I'm trying to write a Dataflow pipeline in Python that requires a large numpy matrix as a side input. The matrix is saved in cloud storage. Ideally, each Dataflow worker would load the matrix directly from cloud storage.
My understanding is that if I say matrix = np.load(LOCAL_PATH_TO_MATRIX)
, and then
p | "computation" >> beam.Map(computation, matrix)
the matrix get shipped from my laptop to each Datflow worker.

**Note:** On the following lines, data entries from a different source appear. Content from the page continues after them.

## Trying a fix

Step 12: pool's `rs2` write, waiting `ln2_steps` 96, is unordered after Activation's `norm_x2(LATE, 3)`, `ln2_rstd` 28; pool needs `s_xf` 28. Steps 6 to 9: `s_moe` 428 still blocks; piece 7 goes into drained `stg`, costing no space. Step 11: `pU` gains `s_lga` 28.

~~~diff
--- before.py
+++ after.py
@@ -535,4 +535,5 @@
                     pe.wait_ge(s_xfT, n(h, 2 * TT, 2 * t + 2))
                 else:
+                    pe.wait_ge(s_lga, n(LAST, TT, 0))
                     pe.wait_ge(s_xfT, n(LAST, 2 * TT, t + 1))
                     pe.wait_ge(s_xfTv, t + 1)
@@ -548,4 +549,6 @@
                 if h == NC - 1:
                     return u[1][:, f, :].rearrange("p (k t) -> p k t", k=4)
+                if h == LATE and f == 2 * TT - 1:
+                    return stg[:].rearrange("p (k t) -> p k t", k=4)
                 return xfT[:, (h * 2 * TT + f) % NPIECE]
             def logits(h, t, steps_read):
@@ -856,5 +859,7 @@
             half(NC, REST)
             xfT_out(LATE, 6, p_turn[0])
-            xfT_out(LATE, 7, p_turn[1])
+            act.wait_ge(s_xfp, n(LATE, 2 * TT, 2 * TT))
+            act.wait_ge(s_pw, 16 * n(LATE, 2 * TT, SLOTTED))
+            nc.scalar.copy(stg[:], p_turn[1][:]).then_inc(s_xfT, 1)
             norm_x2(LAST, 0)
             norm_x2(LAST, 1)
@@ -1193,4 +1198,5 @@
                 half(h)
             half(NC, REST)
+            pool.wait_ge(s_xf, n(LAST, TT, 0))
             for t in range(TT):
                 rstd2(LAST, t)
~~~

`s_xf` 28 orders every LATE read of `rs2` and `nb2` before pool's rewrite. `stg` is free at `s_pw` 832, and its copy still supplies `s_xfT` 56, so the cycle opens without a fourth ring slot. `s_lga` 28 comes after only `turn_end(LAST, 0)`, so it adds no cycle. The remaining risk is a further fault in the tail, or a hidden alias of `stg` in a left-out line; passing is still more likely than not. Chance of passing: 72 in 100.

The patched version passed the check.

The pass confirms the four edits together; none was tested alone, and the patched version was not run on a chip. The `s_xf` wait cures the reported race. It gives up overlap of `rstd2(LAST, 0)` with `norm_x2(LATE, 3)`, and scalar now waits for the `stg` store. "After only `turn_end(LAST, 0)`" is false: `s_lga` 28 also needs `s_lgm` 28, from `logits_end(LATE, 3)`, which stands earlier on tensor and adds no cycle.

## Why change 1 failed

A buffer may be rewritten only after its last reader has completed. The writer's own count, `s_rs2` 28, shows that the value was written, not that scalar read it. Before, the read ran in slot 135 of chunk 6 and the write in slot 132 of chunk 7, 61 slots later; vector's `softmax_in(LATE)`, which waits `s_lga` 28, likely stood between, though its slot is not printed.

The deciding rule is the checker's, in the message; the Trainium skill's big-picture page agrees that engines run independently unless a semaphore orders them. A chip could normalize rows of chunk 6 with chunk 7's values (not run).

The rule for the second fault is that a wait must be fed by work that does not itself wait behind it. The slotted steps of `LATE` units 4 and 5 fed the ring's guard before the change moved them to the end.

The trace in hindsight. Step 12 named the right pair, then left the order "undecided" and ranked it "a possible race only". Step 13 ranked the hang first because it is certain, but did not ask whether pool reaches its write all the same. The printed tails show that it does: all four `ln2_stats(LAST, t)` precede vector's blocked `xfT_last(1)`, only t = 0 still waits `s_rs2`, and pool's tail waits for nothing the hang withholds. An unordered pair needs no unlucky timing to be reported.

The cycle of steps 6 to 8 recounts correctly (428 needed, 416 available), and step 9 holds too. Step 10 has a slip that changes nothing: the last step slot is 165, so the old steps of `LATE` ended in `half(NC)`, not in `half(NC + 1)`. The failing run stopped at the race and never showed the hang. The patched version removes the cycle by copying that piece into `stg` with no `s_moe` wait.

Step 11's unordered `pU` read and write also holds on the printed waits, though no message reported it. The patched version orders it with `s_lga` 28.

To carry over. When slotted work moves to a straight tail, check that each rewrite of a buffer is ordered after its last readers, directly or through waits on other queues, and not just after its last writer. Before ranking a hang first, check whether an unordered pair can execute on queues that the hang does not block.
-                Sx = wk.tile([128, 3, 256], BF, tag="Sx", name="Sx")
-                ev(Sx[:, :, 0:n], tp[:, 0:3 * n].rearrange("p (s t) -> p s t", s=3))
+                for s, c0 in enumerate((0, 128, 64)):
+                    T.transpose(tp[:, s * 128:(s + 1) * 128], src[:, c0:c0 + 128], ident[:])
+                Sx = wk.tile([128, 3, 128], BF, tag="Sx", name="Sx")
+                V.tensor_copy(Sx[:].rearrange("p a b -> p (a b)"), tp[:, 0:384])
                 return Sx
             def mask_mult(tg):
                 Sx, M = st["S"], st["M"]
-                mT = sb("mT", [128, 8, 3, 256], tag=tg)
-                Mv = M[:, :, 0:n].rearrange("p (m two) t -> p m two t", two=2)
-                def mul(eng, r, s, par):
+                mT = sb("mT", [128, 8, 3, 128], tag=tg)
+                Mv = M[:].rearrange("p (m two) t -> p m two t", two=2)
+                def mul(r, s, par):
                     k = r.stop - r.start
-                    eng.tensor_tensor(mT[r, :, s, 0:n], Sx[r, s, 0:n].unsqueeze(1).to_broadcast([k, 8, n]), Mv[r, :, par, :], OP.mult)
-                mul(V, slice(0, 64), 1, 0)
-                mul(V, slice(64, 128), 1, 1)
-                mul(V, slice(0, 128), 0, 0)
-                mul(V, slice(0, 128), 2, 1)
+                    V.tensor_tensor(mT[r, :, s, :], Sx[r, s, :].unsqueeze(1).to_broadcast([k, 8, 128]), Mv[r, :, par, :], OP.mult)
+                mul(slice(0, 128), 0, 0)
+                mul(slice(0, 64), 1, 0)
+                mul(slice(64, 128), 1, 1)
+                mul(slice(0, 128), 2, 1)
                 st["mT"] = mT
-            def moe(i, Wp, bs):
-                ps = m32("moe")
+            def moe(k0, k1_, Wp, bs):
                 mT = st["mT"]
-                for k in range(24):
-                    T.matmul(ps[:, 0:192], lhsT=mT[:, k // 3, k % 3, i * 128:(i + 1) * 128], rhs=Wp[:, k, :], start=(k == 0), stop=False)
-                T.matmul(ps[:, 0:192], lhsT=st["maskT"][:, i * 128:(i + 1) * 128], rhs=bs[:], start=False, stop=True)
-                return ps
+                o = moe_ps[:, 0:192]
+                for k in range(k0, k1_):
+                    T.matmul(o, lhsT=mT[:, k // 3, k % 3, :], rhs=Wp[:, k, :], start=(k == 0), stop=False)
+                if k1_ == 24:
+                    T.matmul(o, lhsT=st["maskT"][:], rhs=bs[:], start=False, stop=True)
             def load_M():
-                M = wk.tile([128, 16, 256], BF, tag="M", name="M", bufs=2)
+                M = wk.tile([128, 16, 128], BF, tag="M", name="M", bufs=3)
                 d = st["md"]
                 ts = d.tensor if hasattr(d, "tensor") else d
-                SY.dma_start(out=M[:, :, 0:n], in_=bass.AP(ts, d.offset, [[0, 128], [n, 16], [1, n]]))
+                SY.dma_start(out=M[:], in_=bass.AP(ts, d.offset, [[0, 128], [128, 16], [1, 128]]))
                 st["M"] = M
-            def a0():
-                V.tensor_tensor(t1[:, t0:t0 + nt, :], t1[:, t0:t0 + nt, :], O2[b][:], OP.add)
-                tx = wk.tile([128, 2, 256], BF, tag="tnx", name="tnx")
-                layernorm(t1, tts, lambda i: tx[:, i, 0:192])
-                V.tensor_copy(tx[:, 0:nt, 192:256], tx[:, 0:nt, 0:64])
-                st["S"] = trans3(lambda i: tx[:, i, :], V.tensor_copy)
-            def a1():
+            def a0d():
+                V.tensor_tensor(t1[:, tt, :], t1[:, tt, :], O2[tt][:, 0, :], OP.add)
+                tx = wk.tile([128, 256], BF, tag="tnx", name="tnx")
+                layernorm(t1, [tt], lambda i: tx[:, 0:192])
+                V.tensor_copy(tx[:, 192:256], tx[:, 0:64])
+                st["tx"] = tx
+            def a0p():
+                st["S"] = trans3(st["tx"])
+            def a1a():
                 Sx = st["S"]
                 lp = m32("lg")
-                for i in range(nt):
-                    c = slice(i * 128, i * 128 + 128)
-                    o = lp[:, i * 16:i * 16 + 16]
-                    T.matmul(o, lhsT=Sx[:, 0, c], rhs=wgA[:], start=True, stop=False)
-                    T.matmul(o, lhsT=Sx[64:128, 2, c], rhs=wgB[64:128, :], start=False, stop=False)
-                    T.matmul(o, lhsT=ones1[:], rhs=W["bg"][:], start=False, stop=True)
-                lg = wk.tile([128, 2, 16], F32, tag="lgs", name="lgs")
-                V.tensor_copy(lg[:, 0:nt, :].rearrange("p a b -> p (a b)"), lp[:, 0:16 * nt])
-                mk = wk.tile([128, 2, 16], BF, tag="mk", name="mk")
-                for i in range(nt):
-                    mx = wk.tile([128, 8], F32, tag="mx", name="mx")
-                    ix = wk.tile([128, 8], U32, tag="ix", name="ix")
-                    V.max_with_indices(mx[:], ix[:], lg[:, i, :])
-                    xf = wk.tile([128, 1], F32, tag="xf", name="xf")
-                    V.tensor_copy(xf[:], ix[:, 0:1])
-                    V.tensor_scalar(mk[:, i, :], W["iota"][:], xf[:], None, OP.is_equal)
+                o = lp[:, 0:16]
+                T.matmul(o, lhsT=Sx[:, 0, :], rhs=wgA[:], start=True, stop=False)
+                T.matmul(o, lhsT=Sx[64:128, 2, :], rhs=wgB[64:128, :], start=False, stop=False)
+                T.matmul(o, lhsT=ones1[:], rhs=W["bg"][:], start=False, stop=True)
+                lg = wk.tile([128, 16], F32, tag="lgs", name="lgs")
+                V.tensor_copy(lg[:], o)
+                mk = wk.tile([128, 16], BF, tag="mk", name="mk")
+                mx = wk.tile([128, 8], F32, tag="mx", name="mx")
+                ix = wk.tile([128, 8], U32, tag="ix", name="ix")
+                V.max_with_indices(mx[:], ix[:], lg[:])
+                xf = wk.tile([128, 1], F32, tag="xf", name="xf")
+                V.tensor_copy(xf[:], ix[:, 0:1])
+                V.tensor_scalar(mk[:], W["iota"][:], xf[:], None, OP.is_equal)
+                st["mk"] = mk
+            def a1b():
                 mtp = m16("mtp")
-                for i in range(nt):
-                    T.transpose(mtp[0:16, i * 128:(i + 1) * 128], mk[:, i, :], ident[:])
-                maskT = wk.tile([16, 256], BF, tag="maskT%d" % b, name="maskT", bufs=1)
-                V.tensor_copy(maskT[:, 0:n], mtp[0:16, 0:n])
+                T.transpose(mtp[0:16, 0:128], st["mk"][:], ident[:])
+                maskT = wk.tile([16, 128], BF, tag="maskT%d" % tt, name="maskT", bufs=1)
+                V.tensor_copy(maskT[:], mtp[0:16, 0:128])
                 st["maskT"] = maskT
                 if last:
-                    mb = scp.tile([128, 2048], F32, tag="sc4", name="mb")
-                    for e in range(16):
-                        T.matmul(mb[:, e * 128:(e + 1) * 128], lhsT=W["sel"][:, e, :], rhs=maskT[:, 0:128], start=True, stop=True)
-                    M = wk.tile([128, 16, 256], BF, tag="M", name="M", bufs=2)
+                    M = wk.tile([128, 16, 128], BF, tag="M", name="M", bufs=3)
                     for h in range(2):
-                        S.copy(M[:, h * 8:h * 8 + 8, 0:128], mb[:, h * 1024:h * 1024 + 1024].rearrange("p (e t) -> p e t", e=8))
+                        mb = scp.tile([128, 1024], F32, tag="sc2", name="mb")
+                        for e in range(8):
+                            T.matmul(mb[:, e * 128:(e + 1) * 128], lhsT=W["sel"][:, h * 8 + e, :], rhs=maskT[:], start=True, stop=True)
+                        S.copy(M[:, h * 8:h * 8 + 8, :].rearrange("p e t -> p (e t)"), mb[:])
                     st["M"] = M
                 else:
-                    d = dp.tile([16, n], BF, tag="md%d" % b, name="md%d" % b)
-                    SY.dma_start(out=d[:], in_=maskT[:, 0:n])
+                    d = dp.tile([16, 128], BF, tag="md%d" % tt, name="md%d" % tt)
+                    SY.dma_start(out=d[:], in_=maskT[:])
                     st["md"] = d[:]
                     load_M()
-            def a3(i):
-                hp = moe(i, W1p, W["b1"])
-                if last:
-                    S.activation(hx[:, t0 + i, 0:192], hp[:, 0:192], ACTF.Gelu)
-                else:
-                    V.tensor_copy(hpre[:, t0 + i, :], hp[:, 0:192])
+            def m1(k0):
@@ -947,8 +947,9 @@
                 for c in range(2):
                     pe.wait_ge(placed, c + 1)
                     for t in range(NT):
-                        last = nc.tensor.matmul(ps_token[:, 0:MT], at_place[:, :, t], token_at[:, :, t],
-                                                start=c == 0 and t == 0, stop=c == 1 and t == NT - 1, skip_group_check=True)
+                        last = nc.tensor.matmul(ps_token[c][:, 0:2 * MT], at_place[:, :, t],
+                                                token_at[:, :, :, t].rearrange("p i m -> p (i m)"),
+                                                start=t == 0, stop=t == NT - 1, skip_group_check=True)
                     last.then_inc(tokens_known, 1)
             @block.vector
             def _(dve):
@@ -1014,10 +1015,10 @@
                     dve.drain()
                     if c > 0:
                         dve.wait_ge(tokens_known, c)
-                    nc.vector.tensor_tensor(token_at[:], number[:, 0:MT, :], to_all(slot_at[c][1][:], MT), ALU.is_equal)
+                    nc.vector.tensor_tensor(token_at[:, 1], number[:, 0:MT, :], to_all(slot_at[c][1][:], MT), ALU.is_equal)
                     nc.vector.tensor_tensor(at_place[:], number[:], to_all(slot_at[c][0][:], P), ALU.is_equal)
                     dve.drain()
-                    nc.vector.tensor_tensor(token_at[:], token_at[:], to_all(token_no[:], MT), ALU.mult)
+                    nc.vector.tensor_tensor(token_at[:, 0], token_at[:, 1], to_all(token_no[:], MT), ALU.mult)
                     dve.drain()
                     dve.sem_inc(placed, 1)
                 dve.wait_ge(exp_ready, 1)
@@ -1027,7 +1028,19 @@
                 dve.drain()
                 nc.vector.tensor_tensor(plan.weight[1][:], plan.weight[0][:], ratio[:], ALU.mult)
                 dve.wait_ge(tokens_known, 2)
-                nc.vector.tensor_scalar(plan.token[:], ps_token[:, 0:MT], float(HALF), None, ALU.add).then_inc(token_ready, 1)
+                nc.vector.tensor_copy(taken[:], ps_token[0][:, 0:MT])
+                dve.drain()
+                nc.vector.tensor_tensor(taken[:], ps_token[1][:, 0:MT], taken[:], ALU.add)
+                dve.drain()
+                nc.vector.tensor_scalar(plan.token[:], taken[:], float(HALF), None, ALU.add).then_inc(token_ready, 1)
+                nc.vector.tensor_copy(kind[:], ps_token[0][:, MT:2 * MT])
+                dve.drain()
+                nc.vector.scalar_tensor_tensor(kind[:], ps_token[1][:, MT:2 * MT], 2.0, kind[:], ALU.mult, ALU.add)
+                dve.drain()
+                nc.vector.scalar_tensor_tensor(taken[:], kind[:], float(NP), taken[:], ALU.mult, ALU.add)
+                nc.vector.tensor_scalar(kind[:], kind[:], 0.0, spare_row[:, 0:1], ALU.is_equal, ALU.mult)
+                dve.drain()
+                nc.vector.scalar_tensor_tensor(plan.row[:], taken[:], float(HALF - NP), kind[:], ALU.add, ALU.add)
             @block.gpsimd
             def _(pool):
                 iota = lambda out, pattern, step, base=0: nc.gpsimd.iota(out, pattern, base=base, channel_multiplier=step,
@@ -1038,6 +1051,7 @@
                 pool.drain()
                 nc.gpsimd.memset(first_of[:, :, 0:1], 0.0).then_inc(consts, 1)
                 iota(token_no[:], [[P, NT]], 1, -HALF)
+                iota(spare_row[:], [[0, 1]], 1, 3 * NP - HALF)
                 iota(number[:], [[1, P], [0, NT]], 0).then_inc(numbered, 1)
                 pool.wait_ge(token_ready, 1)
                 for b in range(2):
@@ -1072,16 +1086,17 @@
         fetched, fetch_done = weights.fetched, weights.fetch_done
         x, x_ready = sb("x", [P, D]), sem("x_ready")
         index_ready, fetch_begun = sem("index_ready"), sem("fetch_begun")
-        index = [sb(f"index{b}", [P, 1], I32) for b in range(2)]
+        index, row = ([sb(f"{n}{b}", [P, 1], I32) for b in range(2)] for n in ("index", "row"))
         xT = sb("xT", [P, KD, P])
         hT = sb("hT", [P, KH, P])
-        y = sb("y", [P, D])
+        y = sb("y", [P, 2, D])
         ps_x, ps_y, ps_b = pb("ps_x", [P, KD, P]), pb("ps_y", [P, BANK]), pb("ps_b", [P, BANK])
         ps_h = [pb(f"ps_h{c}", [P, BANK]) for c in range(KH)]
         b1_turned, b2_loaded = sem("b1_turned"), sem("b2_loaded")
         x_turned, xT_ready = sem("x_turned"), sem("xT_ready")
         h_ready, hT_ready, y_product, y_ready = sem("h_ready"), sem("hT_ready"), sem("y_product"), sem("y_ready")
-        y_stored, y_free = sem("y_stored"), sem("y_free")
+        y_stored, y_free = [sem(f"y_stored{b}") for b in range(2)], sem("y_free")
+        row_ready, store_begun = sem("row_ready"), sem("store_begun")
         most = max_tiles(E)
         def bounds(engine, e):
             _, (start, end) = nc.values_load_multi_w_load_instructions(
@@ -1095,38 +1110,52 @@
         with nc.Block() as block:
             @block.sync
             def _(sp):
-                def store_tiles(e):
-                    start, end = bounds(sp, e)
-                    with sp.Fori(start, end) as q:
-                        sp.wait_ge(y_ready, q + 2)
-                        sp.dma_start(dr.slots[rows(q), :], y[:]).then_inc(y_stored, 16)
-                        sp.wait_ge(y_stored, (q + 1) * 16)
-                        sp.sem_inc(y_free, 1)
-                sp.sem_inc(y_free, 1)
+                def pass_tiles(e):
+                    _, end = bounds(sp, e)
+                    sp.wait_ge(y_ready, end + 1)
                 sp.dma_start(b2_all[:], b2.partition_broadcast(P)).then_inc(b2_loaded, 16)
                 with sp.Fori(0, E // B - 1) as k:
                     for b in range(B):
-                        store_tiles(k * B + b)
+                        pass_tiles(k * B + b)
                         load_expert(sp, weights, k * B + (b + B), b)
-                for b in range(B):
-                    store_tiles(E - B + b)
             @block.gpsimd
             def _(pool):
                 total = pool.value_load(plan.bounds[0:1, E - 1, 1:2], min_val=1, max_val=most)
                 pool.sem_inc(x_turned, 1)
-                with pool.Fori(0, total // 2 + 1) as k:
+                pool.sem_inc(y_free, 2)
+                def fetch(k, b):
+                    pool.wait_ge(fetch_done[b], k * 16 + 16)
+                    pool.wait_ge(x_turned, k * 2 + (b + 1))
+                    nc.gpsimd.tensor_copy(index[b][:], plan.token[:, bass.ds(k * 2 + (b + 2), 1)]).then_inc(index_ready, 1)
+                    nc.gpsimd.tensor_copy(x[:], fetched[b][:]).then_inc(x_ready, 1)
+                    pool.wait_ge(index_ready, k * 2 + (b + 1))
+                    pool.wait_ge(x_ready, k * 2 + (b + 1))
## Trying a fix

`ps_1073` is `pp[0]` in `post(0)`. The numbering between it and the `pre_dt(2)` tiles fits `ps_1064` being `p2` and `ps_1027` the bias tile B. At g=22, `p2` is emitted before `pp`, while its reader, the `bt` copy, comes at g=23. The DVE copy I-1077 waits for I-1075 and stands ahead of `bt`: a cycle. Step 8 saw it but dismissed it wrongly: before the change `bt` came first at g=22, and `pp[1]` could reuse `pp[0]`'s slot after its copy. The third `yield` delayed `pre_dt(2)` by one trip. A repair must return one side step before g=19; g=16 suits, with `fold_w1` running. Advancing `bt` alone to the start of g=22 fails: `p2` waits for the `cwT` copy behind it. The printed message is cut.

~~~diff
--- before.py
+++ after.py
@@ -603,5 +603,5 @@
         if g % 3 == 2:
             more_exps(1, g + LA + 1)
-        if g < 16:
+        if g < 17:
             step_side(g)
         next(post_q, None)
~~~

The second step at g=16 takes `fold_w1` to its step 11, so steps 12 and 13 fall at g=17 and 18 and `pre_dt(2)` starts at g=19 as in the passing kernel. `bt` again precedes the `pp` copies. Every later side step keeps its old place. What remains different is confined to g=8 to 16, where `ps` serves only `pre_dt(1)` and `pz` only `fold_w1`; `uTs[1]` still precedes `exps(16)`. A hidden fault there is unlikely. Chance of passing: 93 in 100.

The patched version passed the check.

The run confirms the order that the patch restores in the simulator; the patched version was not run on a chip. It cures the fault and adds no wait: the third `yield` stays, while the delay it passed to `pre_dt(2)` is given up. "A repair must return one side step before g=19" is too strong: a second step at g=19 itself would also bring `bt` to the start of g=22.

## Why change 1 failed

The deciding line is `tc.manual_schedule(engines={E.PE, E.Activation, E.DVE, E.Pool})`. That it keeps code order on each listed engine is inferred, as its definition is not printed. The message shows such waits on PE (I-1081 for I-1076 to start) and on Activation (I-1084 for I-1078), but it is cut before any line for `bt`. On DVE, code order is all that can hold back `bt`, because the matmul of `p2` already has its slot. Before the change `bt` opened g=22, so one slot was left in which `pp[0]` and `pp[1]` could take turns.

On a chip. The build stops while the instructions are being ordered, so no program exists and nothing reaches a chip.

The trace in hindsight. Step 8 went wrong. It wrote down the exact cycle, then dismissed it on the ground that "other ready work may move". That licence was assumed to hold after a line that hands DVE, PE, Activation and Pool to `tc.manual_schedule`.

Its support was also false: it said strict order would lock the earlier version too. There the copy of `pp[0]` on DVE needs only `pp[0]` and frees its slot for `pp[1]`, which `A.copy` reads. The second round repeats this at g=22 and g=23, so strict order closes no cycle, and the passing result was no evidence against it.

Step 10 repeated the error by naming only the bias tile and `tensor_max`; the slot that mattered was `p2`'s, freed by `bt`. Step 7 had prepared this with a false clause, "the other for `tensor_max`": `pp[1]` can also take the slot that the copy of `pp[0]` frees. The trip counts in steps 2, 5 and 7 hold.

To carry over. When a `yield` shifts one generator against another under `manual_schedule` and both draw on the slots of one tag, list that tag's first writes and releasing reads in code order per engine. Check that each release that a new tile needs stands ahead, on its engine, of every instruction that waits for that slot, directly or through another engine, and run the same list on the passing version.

How could I instead direct each worker to load the matrix directly from cloud storage? Is there a beam source for "binary blob"?
Your approach is correct.
What Dataflow does, in this case, is handle the NumPy matrix as a side input. This means that it's uploaded once from your machine to the service, and the Dataflow service will send it to each worker.
Given that the matrix is large, this will make your workers use I/O to receive it from the service, and carry the burden of keeping the whole matrix in memory, but it should work.
If you want to avoid computing/loading the matrix in your machine, you can upload your matrix to GCS as a text file, read that file in, and obtain the matrix. You can do something like so:
matrix_file = 'gs://mybucket/my/matrix'
p | beam.ParDo(ComputationDoFn(matrix_file))
And your DoFn could be something like:
class ComputationDoFn(beam.DoFn):
def __init__(self, matrix_file):
self._matrix_file = matrix_file
self._matrix = None
def start_bundle(self, element):
# We check because one DoFn instance may be reused
# for different bundles.
if self._matrix is None:
self.load_matrix(self._matrix_file)
def process(self, element):
# Now process the element
def load_matrix(self, matrix_file):
# Load the file from GCS using the GCS API
I hope this makes sense. I can flesh up the functions if you feel like you need some more help.